Open wubangcai opened 2 months ago
I found that in the file LLaMA-Factory/src/llamafactory/data/mm_plugin.py, there is a function _regularize_images
which loads image_resolution: int = getattr(processor, "image_resolution", 512)
. However, in the processor for Qwen2-VL, there is no image_resolution
attribute, so it always defaults to 512. I'm not sure if the author intended to use this setting for training or not. We need confirmation on this.
Same question, I tried to SFT with LLamA-Factory's example settings on 1080p images directly, but encountered RuntimeError: shape mismatch. I suspect it's because I didn't set the image resolution.
We have image_resolution
argument to control the maximum width or height of input images. Use --image_resolution 1024
to specify it.
@hiyouga Thank you for your reply. I have checked the relevant resolution settings. However, a more confusing issue is that Qwen2-VL is supposed to support dynamic resolution, I think the training is to scale the original image to less than the maximum support resolution, rather than a definite resolution.
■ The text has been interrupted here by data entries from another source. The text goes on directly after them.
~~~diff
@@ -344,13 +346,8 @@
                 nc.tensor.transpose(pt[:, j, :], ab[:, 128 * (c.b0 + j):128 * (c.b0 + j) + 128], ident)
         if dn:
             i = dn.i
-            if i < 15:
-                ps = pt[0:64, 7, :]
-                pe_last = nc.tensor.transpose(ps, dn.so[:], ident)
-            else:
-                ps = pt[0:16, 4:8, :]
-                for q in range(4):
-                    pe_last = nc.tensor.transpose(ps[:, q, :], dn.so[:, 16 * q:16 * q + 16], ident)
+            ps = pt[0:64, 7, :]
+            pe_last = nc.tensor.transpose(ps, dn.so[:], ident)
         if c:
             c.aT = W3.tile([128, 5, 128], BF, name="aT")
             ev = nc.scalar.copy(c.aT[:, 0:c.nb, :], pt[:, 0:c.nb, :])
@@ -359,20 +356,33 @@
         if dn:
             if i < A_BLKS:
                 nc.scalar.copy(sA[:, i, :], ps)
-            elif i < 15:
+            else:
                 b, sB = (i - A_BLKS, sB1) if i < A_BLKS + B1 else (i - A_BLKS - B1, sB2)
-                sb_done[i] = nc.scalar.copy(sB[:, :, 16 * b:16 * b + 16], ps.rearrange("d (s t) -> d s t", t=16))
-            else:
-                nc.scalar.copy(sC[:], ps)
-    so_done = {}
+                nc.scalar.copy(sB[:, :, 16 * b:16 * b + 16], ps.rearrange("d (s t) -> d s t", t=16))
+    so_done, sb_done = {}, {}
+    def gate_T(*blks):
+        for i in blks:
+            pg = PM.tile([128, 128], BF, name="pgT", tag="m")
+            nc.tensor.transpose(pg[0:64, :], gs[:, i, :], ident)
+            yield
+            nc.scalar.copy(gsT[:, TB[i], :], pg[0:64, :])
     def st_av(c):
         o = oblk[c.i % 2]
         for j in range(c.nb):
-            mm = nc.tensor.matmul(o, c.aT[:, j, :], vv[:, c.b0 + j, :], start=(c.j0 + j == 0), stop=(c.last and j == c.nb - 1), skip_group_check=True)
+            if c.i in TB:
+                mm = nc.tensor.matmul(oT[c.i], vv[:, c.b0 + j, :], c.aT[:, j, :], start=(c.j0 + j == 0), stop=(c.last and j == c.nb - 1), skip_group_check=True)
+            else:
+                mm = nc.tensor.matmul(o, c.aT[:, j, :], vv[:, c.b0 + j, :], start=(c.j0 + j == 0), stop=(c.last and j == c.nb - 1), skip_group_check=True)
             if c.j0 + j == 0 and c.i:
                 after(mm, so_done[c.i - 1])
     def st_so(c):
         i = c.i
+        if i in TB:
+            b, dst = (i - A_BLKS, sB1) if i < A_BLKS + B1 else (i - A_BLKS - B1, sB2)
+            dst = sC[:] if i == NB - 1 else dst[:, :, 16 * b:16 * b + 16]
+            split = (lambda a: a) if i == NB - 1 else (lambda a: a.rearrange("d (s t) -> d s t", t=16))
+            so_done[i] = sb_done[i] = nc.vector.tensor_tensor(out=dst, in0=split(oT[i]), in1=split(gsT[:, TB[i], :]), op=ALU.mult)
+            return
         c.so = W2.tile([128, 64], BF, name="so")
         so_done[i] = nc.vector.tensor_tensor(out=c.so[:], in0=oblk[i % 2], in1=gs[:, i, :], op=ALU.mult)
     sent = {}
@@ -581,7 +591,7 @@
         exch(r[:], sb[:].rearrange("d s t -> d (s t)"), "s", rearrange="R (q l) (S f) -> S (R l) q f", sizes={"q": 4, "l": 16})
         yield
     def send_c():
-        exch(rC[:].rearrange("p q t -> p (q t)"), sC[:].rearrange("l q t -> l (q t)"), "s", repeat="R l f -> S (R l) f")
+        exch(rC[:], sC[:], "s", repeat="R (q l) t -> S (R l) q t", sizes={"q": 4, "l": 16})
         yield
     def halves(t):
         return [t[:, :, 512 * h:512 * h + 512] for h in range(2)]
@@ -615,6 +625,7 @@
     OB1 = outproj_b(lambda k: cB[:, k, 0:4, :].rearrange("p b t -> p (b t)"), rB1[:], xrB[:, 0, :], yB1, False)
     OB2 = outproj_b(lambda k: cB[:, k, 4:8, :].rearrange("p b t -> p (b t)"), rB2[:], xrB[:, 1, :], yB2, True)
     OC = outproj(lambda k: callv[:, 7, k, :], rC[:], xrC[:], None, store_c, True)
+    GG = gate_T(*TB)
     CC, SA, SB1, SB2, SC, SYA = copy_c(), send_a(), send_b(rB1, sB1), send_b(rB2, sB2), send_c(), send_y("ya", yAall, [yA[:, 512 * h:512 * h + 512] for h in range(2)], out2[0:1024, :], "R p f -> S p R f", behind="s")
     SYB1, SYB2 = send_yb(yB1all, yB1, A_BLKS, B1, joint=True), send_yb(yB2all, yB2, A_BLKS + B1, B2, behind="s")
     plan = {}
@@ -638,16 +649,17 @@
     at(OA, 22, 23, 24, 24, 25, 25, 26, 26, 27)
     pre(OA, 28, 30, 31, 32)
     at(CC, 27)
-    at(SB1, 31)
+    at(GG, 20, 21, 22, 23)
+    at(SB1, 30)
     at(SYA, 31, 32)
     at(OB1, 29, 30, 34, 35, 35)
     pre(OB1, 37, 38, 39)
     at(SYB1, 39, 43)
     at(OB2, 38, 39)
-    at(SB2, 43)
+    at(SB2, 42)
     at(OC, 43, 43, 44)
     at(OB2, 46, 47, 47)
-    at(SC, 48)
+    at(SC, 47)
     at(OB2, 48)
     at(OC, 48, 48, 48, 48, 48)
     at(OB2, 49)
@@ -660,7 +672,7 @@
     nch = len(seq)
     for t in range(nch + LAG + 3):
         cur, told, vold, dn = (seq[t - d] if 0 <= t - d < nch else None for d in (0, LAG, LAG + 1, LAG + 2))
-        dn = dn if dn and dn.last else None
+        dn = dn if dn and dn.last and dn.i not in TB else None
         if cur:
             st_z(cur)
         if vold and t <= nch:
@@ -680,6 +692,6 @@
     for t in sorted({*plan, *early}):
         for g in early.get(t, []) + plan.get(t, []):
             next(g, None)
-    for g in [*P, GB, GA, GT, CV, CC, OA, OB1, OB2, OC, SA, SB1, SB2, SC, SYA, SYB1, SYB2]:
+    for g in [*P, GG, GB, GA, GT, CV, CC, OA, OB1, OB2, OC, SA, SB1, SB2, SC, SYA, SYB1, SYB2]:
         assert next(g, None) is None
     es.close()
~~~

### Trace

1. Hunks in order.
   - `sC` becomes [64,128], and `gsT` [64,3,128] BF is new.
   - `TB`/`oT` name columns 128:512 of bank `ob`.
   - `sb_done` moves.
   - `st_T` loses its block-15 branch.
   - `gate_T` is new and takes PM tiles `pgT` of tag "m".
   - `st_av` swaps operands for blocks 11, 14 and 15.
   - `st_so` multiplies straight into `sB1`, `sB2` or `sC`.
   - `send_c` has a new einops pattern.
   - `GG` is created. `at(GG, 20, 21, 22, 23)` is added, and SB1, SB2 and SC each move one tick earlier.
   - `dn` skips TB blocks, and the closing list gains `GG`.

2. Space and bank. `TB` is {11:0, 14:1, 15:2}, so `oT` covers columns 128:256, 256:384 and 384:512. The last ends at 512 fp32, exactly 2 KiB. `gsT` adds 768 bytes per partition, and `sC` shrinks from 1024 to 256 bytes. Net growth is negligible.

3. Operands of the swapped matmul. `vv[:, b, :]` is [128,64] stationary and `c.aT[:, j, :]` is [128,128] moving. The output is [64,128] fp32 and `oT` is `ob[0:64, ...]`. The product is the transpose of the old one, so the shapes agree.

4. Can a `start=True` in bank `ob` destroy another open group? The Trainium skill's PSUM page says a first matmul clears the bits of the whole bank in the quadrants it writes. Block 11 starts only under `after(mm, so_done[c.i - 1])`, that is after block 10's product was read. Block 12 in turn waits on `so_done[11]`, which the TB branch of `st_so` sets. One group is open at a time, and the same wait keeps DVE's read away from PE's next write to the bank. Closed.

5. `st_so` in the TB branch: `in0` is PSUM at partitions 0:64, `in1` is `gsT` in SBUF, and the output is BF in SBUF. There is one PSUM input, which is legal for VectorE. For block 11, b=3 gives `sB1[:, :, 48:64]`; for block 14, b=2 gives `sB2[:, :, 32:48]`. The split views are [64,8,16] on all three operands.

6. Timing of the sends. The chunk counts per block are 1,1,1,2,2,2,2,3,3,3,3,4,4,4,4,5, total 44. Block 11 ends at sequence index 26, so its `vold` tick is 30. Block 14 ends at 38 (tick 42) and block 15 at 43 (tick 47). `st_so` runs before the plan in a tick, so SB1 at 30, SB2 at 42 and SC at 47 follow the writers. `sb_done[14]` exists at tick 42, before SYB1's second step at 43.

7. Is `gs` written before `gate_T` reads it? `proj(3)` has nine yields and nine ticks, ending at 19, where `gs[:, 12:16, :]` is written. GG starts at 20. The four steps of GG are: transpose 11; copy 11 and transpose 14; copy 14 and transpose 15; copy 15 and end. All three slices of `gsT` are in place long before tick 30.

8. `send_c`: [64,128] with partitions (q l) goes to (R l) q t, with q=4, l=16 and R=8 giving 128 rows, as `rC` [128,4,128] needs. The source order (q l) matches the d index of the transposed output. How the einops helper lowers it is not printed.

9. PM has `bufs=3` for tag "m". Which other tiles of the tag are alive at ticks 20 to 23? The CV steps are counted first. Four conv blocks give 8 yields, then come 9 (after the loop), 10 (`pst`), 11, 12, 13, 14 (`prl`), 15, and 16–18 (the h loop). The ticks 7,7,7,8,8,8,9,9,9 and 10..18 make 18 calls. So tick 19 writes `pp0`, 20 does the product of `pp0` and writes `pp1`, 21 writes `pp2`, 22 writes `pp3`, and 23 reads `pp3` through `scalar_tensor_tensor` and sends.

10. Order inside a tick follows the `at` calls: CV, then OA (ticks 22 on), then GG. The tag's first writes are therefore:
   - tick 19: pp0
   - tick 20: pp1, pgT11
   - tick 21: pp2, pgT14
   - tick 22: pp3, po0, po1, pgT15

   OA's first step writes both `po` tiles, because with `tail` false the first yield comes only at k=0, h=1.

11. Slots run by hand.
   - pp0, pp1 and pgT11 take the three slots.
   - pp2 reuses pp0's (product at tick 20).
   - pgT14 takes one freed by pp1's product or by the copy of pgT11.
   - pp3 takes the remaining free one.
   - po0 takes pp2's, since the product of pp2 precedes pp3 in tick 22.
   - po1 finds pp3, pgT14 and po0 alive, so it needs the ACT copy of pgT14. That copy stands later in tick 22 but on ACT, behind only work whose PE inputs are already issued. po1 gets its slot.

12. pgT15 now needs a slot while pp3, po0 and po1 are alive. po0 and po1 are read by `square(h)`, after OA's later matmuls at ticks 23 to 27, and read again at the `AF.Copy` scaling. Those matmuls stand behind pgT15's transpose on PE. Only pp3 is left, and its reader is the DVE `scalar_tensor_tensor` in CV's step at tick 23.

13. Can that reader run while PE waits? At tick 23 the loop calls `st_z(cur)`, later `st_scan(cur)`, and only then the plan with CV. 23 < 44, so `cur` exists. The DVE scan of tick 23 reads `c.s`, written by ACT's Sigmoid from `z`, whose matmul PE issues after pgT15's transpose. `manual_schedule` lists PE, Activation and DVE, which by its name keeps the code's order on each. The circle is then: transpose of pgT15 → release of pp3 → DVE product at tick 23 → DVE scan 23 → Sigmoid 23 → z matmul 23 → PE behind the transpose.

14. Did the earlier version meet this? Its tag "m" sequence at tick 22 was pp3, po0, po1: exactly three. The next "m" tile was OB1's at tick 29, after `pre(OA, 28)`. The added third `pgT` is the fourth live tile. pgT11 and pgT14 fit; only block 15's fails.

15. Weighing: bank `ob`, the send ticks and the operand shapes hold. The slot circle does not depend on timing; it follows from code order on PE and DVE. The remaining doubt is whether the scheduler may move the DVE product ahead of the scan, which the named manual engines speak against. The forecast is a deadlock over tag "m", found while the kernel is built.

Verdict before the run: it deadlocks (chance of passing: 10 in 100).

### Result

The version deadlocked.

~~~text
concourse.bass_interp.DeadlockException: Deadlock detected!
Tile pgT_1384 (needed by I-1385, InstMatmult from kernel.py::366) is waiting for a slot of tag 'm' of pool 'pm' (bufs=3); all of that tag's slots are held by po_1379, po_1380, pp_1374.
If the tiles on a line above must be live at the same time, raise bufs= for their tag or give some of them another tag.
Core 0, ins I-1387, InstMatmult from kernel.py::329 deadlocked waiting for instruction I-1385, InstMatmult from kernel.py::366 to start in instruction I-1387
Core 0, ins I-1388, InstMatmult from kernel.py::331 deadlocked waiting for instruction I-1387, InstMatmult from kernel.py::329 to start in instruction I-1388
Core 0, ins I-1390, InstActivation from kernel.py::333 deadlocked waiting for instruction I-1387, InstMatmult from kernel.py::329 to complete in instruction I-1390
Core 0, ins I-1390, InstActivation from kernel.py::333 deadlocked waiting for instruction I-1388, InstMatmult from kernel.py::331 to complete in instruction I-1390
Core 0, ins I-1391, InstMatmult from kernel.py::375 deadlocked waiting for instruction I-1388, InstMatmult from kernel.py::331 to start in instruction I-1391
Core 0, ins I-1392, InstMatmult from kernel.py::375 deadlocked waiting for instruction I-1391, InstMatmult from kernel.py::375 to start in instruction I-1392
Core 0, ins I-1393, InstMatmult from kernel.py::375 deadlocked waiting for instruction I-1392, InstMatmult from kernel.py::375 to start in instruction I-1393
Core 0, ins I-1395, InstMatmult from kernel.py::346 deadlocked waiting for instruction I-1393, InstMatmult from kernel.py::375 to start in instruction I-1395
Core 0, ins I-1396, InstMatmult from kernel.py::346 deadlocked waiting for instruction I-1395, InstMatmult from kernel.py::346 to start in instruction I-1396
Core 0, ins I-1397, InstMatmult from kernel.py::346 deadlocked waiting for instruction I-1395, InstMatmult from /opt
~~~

But at present I do not see the relevant operation in the code, of course, it is possible that I did not find, hope the author can clarify.
@wubangcai We also support dynamic resolution. We only resize the image if its width or height exceeds the image_resolution
parameter.
@hiyouga Thank you, I get it. @huynhbaobk Thanks again for your reply. We can set a larger pixel, to avoid the resize, and then the function: smart_resiz
intransformers/models/qwen2_vl/image_processing_qwen2_vl.py
will do dynamic scaling.
In the README file, I only found instructions on how to set the image size during inference, but how do I set the image resolution during SFT with LLamA-Factory?